Los amigos de Damián

El 10 de diciembre de 2017 es una fecha que jamás se olvidará en la sultana del norte. Ni en Guadalupe, por la tragedia más grande, ni en San Nicolás, por la alegría de su vida.

Sin embargo, en Tigres no solo hubo sonrisas cuando el silbante marcó el final del partido y los dejó como campeones del fútbol mexicano en el escenario más deseado. También llegaron lágrimas, y no precisamente de felicidad.

Pasa que esos 90 minutos fueron los últimos del enano más gigante que ha brillado en el volcán. Un monstruo donde quiera que jugó, y como muestra de ello, están los compañeros y maestros que caminaron donde el caminó.

Desde jugadores de talla internacional como: Pablo Aimar, Javier Saviola, Juan Pablo Sorín, Germán Burgos, hasta figuras del balompié azteca; Miguel Calero (QEPD), Aquivaldo Mosquera, Andrés Chitiva, Gabriel Caballero, Chaco Giménez, André Pierre Gignac, Eduardo Vargas, Lucas Lobos, Nahuel Guzmán, entre muchos otros, han sido parte de los triunfos y tropiezos de uno de los mejores mediocampistas en la historia del balompié mexicano.

Damián Alvarez es único. Su estilo predecible, aunque irremediablemente peligroso para los defensas contrarios, lo hizo pieza clave en casi todos los clubes donde jugó. Incluso, llegó a vestir la camiseta del país que mejor le acomodó en el ámbito del fútbol.

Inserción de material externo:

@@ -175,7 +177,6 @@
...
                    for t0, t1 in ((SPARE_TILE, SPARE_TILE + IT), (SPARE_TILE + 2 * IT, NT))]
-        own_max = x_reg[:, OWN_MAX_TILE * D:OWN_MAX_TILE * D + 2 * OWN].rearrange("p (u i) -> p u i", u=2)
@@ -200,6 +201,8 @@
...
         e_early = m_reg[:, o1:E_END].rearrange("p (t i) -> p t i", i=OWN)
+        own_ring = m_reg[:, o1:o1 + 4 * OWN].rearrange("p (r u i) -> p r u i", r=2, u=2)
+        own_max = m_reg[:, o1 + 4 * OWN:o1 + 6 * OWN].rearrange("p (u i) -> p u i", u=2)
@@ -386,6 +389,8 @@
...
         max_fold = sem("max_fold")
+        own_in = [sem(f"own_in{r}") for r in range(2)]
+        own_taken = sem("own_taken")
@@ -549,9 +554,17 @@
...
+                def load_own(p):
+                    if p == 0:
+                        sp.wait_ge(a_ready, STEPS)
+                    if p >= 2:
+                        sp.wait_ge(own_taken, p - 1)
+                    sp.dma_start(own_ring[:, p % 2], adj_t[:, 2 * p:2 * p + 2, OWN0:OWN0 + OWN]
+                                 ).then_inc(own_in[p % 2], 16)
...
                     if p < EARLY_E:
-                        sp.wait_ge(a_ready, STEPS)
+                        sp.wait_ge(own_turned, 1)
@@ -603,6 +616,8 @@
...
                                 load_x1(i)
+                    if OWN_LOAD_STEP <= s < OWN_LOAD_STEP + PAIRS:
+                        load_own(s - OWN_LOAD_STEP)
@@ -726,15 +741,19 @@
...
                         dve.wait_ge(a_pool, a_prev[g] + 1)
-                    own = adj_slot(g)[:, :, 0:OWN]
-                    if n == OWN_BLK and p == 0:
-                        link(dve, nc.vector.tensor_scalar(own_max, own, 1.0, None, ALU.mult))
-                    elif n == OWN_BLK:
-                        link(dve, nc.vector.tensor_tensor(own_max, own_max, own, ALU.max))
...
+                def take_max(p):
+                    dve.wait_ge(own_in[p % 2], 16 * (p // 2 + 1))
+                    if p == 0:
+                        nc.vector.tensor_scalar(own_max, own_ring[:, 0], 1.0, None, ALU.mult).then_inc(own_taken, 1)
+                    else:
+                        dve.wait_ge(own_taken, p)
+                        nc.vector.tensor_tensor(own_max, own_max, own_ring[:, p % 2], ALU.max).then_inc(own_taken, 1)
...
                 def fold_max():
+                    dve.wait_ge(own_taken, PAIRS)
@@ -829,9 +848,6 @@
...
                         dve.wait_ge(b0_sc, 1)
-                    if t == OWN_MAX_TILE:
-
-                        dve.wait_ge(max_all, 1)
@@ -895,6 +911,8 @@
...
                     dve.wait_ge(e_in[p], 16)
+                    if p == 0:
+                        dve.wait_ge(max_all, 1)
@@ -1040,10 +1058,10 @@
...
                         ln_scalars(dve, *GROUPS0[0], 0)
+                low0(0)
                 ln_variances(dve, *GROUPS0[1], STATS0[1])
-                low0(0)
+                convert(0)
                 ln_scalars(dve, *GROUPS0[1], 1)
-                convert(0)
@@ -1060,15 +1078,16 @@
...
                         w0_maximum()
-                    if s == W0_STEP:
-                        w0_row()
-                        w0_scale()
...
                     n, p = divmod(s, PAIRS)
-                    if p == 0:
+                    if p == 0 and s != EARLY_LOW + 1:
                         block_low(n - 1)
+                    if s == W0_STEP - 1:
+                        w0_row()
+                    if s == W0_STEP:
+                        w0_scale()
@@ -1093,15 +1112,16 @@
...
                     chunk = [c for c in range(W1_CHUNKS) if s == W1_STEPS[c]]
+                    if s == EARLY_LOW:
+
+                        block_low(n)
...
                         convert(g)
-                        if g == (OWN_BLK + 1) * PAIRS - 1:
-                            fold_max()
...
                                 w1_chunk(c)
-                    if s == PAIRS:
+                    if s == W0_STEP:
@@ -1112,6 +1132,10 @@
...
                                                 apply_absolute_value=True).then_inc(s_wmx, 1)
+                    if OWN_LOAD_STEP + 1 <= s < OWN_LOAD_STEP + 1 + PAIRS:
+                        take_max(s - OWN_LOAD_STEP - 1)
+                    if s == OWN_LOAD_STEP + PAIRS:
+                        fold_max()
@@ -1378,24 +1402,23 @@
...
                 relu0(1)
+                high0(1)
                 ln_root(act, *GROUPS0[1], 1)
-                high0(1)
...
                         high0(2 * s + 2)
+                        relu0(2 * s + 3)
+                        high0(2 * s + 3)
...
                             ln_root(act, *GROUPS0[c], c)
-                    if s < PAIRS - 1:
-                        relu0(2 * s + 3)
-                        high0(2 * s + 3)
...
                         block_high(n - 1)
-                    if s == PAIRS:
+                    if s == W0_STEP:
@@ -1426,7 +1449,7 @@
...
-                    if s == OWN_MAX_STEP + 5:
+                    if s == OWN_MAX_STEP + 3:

Sin embargo, el propio ‘’Enano’’ es consciente de que muy poco hubiese logrado si en su destino no hubiera encontrado a un tal Ramón Díaz, Enrique Meza o Ricardo Ferreti. Los tres de gran prestigio en su respectivo rubro.

Hoy Damián Alvarez no está más dentro del terreno de juego. El rectángulo verde y todo lo que gira y grita a su alrededor lo recuerda con nostalgia. Está en el grito de cada hincha al que en alguna tarde dejó sin voz. En el pase del compañero al que siempre llegaba y también en el arco que timorato lo veía cerrando y poniéndola en el ángulo cada y que se le antojaba.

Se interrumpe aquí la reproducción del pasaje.